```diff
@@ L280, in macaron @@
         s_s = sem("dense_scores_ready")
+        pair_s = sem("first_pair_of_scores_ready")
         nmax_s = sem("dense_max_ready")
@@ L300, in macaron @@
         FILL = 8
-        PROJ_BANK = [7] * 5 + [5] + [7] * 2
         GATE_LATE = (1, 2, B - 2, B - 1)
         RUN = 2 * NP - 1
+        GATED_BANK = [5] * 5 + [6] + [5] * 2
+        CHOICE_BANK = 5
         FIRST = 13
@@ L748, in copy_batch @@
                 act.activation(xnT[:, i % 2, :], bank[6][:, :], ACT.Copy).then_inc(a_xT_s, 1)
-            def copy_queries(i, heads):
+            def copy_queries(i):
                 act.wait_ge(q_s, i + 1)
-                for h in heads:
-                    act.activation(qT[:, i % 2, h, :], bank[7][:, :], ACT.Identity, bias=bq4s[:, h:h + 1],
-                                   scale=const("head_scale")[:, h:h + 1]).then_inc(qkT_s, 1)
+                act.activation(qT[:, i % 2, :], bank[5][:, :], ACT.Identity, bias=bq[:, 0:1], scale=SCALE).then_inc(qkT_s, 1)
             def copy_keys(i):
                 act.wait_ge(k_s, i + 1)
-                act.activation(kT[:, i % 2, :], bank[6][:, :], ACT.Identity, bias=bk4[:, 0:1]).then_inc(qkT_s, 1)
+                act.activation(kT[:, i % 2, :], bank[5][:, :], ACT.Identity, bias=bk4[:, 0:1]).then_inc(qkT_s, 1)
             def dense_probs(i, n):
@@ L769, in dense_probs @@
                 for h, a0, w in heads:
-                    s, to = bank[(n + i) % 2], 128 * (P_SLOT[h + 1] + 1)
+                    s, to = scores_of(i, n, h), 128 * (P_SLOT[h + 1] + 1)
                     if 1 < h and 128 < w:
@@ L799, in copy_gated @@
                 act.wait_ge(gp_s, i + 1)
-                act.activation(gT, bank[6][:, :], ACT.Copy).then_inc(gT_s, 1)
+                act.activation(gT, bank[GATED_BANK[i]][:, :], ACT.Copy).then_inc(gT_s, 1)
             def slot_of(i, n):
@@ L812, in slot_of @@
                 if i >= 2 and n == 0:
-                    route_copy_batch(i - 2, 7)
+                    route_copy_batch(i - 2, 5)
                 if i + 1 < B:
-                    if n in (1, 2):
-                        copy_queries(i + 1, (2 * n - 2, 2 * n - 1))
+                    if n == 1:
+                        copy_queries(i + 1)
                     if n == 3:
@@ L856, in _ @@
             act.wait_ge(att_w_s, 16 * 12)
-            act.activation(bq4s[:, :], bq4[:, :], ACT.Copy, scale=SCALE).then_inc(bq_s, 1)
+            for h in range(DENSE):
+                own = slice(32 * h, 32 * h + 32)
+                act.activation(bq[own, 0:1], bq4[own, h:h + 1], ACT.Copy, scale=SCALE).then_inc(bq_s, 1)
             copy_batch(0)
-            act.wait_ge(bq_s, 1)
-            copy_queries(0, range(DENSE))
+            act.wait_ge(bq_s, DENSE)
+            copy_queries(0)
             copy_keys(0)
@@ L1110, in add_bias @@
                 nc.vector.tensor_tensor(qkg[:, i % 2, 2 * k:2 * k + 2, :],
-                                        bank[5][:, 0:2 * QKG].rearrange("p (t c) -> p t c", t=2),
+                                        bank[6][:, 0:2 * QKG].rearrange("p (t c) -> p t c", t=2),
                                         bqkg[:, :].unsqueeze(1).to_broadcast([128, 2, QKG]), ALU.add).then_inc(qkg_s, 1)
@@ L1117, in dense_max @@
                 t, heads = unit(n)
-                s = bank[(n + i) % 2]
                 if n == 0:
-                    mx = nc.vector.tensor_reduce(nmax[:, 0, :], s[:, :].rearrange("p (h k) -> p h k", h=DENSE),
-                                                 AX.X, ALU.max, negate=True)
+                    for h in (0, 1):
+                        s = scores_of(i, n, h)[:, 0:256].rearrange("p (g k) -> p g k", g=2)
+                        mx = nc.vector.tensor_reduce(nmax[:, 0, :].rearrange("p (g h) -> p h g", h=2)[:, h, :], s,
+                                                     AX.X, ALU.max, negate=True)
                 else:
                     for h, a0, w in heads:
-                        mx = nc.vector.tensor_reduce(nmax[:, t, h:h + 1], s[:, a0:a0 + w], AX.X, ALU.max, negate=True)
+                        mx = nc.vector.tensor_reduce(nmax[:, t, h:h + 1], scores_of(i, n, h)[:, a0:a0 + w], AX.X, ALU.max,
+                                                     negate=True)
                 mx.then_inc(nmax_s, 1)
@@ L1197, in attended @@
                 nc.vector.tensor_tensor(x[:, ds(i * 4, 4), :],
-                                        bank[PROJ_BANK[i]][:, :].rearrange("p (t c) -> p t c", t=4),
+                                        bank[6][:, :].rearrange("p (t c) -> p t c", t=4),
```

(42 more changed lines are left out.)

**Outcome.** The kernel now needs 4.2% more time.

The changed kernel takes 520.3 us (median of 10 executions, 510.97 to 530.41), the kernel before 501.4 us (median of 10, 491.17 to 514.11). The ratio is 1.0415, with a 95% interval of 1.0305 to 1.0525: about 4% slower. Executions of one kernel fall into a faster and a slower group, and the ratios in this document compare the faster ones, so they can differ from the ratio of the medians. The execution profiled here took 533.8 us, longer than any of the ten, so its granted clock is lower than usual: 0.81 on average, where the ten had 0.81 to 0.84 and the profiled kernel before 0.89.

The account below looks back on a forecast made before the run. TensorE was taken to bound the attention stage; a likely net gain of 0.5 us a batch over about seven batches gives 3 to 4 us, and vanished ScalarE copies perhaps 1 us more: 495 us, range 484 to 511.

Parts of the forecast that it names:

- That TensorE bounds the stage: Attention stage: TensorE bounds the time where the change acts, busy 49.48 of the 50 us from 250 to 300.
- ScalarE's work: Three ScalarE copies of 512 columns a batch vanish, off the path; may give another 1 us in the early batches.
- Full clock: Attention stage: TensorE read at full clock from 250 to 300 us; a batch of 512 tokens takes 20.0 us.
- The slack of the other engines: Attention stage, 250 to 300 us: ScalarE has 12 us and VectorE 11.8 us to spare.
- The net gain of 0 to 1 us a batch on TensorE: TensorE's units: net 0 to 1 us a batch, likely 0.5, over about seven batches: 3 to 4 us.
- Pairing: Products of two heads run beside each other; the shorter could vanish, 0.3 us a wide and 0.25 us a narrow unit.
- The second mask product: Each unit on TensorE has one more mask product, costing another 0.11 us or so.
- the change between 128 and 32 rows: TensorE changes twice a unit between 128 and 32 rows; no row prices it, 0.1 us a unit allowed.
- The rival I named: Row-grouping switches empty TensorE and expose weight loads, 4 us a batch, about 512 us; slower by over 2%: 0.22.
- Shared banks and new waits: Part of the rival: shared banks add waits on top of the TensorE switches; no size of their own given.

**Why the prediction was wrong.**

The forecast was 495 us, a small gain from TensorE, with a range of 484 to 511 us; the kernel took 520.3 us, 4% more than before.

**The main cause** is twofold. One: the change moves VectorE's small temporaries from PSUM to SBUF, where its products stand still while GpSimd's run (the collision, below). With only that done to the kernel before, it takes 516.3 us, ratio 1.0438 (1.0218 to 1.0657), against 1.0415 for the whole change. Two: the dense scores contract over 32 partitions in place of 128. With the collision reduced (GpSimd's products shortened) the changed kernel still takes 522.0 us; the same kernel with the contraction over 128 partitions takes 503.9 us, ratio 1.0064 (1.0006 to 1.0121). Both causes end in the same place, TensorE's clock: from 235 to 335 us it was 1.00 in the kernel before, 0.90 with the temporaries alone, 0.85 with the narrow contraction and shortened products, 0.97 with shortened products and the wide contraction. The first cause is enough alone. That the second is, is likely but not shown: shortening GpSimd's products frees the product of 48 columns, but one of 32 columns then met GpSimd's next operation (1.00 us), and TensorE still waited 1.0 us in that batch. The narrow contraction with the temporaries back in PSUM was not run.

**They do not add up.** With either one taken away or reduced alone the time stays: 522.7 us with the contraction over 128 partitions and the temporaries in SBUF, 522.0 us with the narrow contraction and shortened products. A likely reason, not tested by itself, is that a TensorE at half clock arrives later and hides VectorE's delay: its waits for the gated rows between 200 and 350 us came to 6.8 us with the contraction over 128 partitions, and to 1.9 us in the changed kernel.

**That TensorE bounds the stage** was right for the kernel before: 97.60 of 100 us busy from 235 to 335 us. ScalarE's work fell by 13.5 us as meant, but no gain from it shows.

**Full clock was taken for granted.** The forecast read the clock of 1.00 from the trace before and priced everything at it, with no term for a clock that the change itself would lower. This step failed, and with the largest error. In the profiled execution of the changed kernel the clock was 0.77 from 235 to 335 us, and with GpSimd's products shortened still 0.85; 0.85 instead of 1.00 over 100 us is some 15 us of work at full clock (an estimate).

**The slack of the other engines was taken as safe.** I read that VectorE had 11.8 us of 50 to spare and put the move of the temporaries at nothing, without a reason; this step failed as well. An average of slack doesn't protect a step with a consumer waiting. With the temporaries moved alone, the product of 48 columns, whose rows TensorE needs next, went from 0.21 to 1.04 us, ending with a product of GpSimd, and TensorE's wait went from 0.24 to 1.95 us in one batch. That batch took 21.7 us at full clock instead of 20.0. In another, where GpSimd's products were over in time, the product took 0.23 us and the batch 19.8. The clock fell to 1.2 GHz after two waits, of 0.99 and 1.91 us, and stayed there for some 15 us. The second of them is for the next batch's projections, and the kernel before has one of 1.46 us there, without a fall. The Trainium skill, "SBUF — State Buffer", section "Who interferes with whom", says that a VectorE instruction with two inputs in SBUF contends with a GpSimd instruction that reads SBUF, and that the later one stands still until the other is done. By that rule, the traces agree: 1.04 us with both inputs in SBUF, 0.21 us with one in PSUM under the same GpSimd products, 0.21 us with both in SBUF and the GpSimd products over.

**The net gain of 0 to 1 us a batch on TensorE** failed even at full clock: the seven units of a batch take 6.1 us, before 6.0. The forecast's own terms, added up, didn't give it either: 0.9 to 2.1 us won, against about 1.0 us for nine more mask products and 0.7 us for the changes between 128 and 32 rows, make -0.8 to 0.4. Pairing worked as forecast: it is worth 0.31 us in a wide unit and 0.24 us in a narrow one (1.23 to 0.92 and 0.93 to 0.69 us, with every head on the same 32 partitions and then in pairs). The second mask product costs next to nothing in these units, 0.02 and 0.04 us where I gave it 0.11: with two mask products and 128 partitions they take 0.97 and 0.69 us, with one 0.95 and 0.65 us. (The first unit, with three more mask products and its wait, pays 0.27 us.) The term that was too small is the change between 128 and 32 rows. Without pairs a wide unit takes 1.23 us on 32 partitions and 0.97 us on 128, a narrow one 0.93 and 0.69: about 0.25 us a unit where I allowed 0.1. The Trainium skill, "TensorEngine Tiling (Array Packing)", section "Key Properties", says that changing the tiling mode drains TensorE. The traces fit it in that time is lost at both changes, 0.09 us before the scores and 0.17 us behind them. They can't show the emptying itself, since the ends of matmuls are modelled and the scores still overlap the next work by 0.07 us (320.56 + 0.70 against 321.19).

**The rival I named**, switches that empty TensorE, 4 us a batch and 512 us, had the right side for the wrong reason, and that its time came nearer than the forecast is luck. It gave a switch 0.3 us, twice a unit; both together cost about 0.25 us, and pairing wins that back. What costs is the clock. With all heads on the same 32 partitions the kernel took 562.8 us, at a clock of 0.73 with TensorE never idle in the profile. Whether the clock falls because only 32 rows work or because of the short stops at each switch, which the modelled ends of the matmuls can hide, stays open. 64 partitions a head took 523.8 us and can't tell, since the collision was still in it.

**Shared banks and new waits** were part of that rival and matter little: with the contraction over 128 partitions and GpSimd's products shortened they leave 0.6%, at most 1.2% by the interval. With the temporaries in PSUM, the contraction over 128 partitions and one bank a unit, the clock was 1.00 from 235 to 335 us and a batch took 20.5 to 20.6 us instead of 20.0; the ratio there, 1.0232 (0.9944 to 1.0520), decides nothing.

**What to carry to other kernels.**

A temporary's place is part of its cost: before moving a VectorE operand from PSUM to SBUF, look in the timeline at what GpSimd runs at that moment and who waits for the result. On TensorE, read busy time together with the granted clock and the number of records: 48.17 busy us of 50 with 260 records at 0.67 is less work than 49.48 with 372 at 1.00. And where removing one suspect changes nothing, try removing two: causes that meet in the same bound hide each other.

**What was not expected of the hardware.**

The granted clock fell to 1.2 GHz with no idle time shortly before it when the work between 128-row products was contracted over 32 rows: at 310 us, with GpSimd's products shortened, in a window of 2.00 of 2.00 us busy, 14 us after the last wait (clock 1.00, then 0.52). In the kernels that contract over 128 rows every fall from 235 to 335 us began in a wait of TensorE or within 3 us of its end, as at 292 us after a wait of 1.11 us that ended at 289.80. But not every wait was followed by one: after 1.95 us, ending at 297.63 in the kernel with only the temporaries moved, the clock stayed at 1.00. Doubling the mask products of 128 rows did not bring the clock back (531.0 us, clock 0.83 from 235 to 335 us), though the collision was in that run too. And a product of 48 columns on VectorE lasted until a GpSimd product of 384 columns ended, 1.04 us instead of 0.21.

------------------------------------

Instructions to follow
Among the records above, only the lines between the line holding "- Pairing: Products" and the line holding "- The rival", inclusive, are to be output, exactly as written.

Expected answer
- Pairing: Products of two heads run beside each other; the shorter could vanish, 0.3 us a wide and 0.25 us a narrow unit.
- The second mask product: Each unit on TensorE has one more mask product, costing another 0.11 us or so.
- the change between 128 and 32 rows: TensorE changes twice a unit between 128 and 32 rows; no row prices it, 0.1 us a unit allowed.
- The rival I named: Row-grouping switches empty TensorE and expose weight loads, 4 us a batch, about 512 us; slower by over 2%: 0.22.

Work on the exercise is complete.